Agora, 190 anos depois, o Brasil luta para recuperar o resto mortal que está no Museu Peabody de Arqueologia e Etnologia de Harvard. "Ele é nosso irmão e merece ser enterrado sob os ritos islâmicos", diz o xeque Abdul Hameed Ahmad, 74, líder e fundador do Centro Cultural Islâmico da Bahia, ao The Guardian.
Não importa se é um crânio, se é parte de um corpo; ele é muçulmano, e devemos honrá-lo", acrescentou.
A devolução do crânio
Segundo o jornal inglês, a existência do crânio só foi revelada em 2022, através do livro do historiador Christopher DE Willoughby e de um artigo no Harvard Crimson, relatando que a universidade guardava os restos mortais de pelo menos 19 indivíduos que provavelmente foram escravizados nos EUA, no Caribe e no Brasil.
Um comitê de Harvard chegou a admitir que os "restos esqueléticos foram utilizados para demonstrar diferenças espúrias e racistas para confirmar hierarquias e estruturas sociais existentes", e recomendou sua devolução às comunidades brasileiras.

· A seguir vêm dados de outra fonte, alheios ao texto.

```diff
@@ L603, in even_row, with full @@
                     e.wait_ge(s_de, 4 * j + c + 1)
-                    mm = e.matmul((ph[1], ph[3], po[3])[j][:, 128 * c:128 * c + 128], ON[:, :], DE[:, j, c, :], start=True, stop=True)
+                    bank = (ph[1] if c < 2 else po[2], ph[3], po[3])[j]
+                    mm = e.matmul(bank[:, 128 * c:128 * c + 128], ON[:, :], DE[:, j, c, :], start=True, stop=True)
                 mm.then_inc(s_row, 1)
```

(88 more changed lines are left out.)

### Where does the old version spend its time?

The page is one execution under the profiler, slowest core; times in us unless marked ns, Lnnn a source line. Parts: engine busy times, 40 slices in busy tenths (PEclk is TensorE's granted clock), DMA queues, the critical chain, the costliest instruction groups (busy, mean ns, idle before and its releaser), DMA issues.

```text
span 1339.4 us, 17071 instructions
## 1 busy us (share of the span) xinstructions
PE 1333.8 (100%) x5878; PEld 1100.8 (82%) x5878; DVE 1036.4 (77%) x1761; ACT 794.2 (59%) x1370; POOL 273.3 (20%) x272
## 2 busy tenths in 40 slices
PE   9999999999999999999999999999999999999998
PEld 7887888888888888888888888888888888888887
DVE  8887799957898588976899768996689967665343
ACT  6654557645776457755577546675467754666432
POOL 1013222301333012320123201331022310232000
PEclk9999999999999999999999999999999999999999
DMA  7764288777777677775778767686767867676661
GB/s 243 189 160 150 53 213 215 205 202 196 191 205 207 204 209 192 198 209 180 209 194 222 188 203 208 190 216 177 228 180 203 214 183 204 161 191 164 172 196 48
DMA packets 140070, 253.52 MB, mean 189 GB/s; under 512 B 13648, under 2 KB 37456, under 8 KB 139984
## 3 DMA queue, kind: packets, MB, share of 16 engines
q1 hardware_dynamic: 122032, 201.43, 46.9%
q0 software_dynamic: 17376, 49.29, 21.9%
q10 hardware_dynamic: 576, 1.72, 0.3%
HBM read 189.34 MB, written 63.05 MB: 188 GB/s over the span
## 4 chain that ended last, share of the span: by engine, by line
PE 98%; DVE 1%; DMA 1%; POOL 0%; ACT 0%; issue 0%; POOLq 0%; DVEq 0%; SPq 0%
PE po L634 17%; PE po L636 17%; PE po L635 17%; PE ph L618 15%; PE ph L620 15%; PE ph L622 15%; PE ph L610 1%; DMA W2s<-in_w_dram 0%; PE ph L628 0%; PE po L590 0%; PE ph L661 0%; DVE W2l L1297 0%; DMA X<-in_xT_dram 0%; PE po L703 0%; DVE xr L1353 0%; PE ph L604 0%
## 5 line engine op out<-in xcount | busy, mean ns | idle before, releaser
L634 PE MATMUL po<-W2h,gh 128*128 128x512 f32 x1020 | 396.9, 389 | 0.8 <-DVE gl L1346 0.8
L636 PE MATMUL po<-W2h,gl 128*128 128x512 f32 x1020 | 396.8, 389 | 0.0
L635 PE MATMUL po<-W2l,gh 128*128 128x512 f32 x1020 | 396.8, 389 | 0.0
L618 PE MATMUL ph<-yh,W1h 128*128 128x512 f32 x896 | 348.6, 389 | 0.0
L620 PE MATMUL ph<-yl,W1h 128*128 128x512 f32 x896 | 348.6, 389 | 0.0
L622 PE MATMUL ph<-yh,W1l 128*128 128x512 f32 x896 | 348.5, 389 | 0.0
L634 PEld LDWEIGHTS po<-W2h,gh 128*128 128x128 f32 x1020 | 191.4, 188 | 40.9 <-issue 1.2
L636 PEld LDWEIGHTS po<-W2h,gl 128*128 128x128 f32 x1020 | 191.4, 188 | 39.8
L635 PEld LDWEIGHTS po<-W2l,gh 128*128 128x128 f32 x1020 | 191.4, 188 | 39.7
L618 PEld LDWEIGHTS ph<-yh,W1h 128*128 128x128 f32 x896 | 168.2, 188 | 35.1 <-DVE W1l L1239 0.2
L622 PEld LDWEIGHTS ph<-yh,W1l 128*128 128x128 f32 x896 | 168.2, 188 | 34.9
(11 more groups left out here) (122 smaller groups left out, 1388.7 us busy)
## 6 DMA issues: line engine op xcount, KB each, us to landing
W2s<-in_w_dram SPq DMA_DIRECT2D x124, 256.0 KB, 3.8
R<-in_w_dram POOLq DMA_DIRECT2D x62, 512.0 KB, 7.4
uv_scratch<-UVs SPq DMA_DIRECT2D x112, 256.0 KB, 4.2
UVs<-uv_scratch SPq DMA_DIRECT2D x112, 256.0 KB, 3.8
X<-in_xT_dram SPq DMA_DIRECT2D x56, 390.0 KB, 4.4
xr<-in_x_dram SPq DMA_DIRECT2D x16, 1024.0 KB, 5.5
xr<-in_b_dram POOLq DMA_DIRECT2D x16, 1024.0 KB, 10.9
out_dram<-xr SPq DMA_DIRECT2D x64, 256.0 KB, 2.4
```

João José Reis, principal historiador da Revolta dos Malês e que lecionou como professor visitante de Harvard, em 2012, contatou antigos colegas, "mas, nos últimos dois anos, o Museu Peabody atrasou sistematicamente as negociações de repatriação", explicou ao Guardian.
Recentemente, pesquisadores brasileiros recorreram ao Ministério das Relações Exteriores do Brasil. "Foi quando as negociações finalmente começaram a avançar", apontou o pesquisador.
Até o momento, pouco se sabe sobre o crânio; apenas o responsável por sua retirada de um hospital na Bahia e transporte para Boston: Gideon T Snow, que escreveu um texto curto, mas fortemente eugenista sobre a pessoa a quem pertencia o crânio.
Africano genuíno, da tribo Nagô [como os iorubás também eram conhecidos na Bahia], estimado acima de todos os outros negros por sua alta estatura, largura de ombros, simetria e força de membros, unidos a uma inteligência não normalmente encontrada entre os negros de outras tribos. Esta foi a tribo que se revoltou aqui em janeiro passado (1835), e este foi um dos chefes no caso. Ele foi morto após uma disputa muito desesperada, a coragem desta tribo sendo totalmente igual à sua força hercúlea".
De acordo com o historiador Bruno Veras, Snow era diplomata nos EUA e também tinha envolvimento com o comércio brasileiro de açúcar. "Pelas pistas na documentação, parece que ele roubou a cabeça do homem do hospital enquanto ela ainda estava 'fresca'", informou ao Guardian.
Quando o crânio for devolvido, os pesquisadores pretendem verificar se o resto mortal, de fato, pertenceu a um iorubá. Até o momento, a condição do crânio é desconhecida, visto que Harvard negou compartilhar imagens com os pesquisadores.
Além do crânio Malê, a universidade está com a posse de outro crânio de "um indivíduo … exumado das 'ruas do Rio de Janeiro'", de acordo com o comitê de Harvard. A universidade declarou que pretende devolver os dois crânios para o Native American Graves Protection and Repatriation Act.
No entanto, Harvard solicitou que as autoridades brasileiras esclarecessem qual comunidade descendente legítima receberá os restos mortais — algo que está claro no caso Malê, apenas para o outro crânio. Como resultado, não há um cronograma para quando as repatriações podem ocorrer. A expectativa é que os restos sejam devolvidos ainda este ano, coincidindo com o 190º aniversário da revolta.